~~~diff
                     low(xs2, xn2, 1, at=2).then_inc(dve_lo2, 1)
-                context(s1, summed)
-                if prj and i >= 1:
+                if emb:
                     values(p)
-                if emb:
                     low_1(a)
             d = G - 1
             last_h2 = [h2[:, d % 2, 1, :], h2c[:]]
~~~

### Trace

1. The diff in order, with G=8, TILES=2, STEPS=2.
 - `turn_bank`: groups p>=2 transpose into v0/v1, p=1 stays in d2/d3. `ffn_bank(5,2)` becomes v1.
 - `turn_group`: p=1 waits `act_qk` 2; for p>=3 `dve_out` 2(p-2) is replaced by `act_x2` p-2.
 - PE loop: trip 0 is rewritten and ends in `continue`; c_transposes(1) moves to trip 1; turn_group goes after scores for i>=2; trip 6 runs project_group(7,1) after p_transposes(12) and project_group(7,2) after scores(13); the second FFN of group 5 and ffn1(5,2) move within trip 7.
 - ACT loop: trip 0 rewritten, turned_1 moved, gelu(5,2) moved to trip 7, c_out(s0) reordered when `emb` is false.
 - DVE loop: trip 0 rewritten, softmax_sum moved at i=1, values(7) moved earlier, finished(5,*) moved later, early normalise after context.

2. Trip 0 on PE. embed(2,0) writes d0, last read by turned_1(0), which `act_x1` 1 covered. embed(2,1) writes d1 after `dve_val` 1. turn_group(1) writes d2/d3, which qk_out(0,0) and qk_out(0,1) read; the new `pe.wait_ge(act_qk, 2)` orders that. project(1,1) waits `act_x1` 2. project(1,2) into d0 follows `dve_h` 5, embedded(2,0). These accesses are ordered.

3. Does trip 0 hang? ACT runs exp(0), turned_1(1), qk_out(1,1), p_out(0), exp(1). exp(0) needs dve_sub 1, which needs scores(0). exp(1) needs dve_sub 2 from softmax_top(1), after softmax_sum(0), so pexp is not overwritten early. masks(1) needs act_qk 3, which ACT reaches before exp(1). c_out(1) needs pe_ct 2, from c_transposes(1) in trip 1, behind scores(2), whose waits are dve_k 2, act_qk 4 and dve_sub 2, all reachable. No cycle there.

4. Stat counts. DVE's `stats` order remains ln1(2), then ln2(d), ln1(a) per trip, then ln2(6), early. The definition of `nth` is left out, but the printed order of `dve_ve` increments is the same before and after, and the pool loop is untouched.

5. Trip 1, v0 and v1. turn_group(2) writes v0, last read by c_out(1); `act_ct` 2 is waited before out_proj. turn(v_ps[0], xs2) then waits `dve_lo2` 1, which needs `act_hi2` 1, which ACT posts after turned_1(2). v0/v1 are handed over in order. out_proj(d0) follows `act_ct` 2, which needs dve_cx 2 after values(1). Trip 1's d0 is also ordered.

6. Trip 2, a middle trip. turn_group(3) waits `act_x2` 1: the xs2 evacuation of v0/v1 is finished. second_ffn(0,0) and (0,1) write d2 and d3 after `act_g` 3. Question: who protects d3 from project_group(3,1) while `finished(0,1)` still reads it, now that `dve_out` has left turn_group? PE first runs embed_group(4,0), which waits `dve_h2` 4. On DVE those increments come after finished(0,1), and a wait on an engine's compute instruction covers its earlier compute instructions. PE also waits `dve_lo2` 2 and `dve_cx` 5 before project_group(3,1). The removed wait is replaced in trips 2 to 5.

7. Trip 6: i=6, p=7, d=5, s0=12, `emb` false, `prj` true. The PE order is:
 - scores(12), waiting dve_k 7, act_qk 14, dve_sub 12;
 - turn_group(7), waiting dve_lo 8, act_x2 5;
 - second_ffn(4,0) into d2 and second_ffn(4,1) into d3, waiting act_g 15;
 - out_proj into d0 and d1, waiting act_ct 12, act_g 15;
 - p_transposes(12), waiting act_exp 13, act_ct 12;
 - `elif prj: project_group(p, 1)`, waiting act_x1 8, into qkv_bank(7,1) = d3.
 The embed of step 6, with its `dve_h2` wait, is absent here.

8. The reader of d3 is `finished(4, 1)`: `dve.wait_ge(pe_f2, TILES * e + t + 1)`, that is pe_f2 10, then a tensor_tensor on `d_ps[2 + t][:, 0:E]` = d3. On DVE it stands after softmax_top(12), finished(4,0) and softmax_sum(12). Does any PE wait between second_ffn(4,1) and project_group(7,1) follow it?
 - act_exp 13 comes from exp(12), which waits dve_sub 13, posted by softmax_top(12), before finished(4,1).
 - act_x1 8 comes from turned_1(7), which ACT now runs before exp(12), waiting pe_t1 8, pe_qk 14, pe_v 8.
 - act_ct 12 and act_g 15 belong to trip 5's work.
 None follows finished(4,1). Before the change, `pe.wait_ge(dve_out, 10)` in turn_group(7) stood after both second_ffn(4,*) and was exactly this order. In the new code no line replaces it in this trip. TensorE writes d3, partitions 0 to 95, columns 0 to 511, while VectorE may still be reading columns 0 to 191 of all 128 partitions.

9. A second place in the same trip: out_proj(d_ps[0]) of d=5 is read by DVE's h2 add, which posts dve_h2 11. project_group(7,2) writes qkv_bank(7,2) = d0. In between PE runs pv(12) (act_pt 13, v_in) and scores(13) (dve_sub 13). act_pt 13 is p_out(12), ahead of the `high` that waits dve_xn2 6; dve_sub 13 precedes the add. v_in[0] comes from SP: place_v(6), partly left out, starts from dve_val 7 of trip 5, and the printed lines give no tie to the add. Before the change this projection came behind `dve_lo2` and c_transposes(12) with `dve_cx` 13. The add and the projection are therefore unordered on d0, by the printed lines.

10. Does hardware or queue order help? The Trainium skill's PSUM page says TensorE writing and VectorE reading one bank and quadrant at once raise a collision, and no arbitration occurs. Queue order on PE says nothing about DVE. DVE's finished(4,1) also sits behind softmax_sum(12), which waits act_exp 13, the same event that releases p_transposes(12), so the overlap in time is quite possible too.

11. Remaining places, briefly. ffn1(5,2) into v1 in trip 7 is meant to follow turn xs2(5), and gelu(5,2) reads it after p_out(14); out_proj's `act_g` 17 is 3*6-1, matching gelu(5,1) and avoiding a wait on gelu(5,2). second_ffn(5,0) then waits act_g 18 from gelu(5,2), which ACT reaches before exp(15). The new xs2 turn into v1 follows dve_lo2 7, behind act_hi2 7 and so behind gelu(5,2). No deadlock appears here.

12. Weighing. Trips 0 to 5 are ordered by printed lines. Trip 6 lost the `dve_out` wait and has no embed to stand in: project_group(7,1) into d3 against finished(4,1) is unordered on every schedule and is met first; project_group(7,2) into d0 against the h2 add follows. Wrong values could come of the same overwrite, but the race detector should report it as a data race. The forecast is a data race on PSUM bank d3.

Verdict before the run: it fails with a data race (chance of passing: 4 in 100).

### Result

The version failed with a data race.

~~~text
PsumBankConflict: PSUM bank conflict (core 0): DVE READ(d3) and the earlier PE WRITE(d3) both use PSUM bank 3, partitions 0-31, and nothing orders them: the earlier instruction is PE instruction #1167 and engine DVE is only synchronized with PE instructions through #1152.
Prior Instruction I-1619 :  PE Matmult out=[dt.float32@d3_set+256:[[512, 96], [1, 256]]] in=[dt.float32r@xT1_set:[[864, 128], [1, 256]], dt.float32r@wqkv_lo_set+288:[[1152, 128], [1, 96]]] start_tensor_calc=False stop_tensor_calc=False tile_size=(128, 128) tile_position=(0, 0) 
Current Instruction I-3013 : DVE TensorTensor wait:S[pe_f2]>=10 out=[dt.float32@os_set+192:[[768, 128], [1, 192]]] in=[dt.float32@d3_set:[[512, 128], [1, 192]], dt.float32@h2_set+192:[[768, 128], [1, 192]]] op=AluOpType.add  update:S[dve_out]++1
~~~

++++++++++

■ **WHAT TO DO**: Word for word, copy out all the data given above.

■ **OUTPUT FOR THIS EXERCISE**:
~~~diff
                     low(xs2, xn2, 1, at=2).then_inc(dve_lo2, 1)
-                context(s1, summed)
-                if prj and i >= 1:
+                if emb:
                     values(p)
-                if emb:
                     low_1(a)
             d = G - 1
             last_h2 = [h2[:, d % 2, 1, :], h2c[:]]
~~~

### Trace

1. The diff in order, with G=8, TILES=2, STEPS=2.
 - `turn_bank`: groups p>=2 transpose into v0/v1, p=1 stays in d2/d3. `ffn_bank(5,2)` becomes v1.
 - `turn_group`: p=1 waits `act_qk` 2; for p>=3 `dve_out` 2(p-2) is replaced by `act_x2` p-2.
 - PE loop: trip 0 is rewritten and ends in `continue`; c_transposes(1) moves to trip 1; turn_group goes after scores for i>=2; trip 6 runs project_group(7,1) after p_transposes(12) and project_group(7,2) after scores(13); the second FFN of group 5 and ffn1(5,2) move within trip 7.
 - ACT loop: trip 0 rewritten, turned_1 moved, gelu(5,2) moved to trip 7, c_out(s0) reordered when `emb` is false.
 - DVE loop: trip 0 rewritten, softmax_sum moved at i=1, values(7) moved earlier, finished(5,*) moved later, early normalise after context.

2. Trip 0 on PE. embed(2,0) writes d0, last read by turned_1(0), which `act_x1` 1 covered. embed(2,1) writes d1 after `dve_val` 1. turn_group(1) writes d2/d3, which qk_out(0,0) and qk_out(0,1) read; the new `pe.wait_ge(act_qk, 2)` orders that. project(1,1) waits `act_x1` 2. project(1,2) into d0 follows `dve_h` 5, embedded(2,0). These accesses are ordered.

3. Does trip 0 hang? ACT runs exp(0), turned_1(1), qk_out(1,1), p_out(0), exp(1). exp(0) needs dve_sub 1, which needs scores(0). exp(1) needs dve_sub 2 from softmax_top(1), after softmax_sum(0), so pexp is not overwritten early. masks(1) needs act_qk 3, which ACT reaches before exp(1). c_out(1) needs pe_ct 2, from c_transposes(1) in trip 1, behind scores(2), whose waits are dve_k 2, act_qk 4 and dve_sub 2, all reachable. No cycle there.

4. Stat counts. DVE's `stats` order remains ln1(2), then ln2(d), ln1(a) per trip, then ln2(6), early. The definition of `nth` is left out, but the printed order of `dve_ve` increments is the same before and after, and the pool loop is untouched.

5. Trip 1, v0 and v1. turn_group(2) writes v0, last read by c_out(1); `act_ct` 2 is waited before out_proj. turn(v_ps[0], xs2) then waits `dve_lo2` 1, which needs `act_hi2` 1, which ACT posts after turned_1(2). v0/v1 are handed over in order. out_proj(d0) follows `act_ct` 2, which needs dve_cx 2 after values(1). Trip 1's d0 is also ordered.

6. Trip 2, a middle trip. turn_group(3) waits `act_x2` 1: the xs2 evacuation of v0/v1 is finished. second_ffn(0,0) and (0,1) write d2 and d3 after `act_g` 3. Question: who protects d3 from project_group(3,1) while `finished(0,1)` still reads it, now that `dve_out` has left turn_group? PE first runs embed_group(4,0), which waits `dve_h2` 4. On DVE those increments come after finished(0,1), and a wait on an engine's compute instruction covers its earlier compute instructions. PE also waits `dve_lo2` 2 and `dve_cx` 5 before project_group(3,1). The removed wait is replaced in trips 2 to 5.

7. Trip 6: i=6, p=7, d=5, s0=12, `emb` false, `prj` true. The PE order is:
 - scores(12), waiting dve_k 7, act_qk 14, dve_sub 12;
 - turn_group(7), waiting dve_lo 8, act_x2 5;
 - second_ffn(4,0) into d2 and second_ffn(4,1) into d3, waiting act_g 15;
 - out_proj into d0 and d1, waiting act_ct 12, act_g 15;
 - p_transposes(12), waiting act_exp 13, act_ct 12;
 - `elif prj: project_group(p, 1)`, waiting act_x1 8, into qkv_bank(7,1) = d3.
 The embed of step 6, with its `dve_h2` wait, is absent here.

8. The reader of d3 is `finished(4, 1)`: `dve.wait_ge(pe_f2, TILES * e + t + 1)`, that is pe_f2 10, then a tensor_tensor on `d_ps[2 + t][:, 0:E]` = d3. On DVE it stands after softmax_top(12), finished(4,0) and softmax_sum(12). Does any PE wait between second_ffn(4,1) and project_group(7,1) follow it?
 - act_exp 13 comes from exp(12), which waits dve_sub 13, posted by softmax_top(12), before finished(4,1).
 - act_x1 8 comes from turned_1(7), which ACT now runs before exp(12), waiting pe_t1 8, pe_qk 14, pe_v 8.
 - act_ct 12 and act_g 15 belong to trip 5's work.
 None follows finished(4,1). Before the change, `pe.wait_ge(dve_out, 10)` in turn_group(7) stood after both second_ffn(4,*) and was exactly this order. In the new code no line replaces it in this trip. TensorE writes d3, partitions 0 to 95, columns 0 to 511, while VectorE may still be reading columns 0 to 191 of all 128 partitions.

9. A second place in the same trip: out_proj(d_ps[0]) of d=5 is read by DVE's h2 add, which posts dve_h2 11. project_group(7,2) writes qkv_bank(7,2) = d0. In between PE runs pv(12) (act_pt 13, v_in) and scores(13) (dve_sub 13). act_pt 13 is p_out(12), ahead of the `high` that waits dve_xn2 6; dve_sub 13 precedes the add. v_in[0] comes from SP: place_v(6), partly left out, starts from dve_val 7 of trip 5, and the printed lines give no tie to the add. Before the change this projection came behind `dve_lo2` and c_transposes(12) with `dve_cx` 13. The add and the projection are therefore unordered on d0, by the printed lines.

10. Does hardware or queue order help? The Trainium skill's PSUM page says TensorE writing and VectorE reading one bank and quadrant at once raise a collision, and no arbitration occurs. Queue order on PE says nothing about DVE. DVE's finished(4,1) also sits behind softmax_sum(12), which waits act_exp 13, the same event that releases p_transposes(12), so the overlap in time is quite possible too.

11. Remaining places, briefly. ffn1(5,2) into v1 in trip 7 is meant to follow turn xs2(5), and gelu(5,2) reads it after p_out(14); out_proj's `act_g` 17 is 3*6-1, matching gelu(5,1) and avoiding a wait on gelu(5,2). second_ffn(5,0) then waits act_g 18 from gelu(5,2), which ACT reaches before exp(15). The new xs2 turn into v1 follows dve_lo2 7, behind act_hi2 7 and so behind gelu(5,2). No deadlock appears here.

12. Weighing. Trips 0 to 5 are ordered by printed lines. Trip 6 lost the `dve_out` wait and has no embed to stand in: project_group(7,1) into d3 against finished(4,1) is unordered on every schedule and is met first; project_group(7,2) into d0 against the h2 add follows. Wrong values could come of the same overwrite, but the race detector should report it as a data race. The forecast is a data race on PSUM bank d3.

Verdict before the run: it fails with a data race (chance of passing: 4 in 100).

### Result

The version failed with a data race.

~~~text
PsumBankConflict: PSUM bank conflict (core 0): DVE READ(d3) and the earlier PE WRITE(d3) both use PSUM bank 3, partitions 0-31, and nothing orders them: the earlier instruction is PE instruction #1167 and engine DVE is only synchronized with PE instructions through #1152.
Prior Instruction I-1619 :  PE Matmult out=[dt.float32@d3_set+256:[[512, 96], [1, 256]]] in=[dt.float32r@xT1_set:[[864, 128], [1, 256]], dt.float32r@wqkv_lo_set+288:[[1152, 128], [1, 96]]] start_tensor_calc=False stop_tensor_calc=False tile_size=(128, 128) tile_position=(0, 0) 
Current Instruction I-3013 : DVE TensorTensor wait:S[pe_f2]>=10 out=[dt.float32@os_set+192:[[768, 128], [1, 192]]] in=[dt.float32@d3_set:[[512, 128], [1, 192]], dt.float32@h2_set+192:[[768, 128], [1, 192]]] op=AluOpType.add  update:S[dve_out]++1
~~~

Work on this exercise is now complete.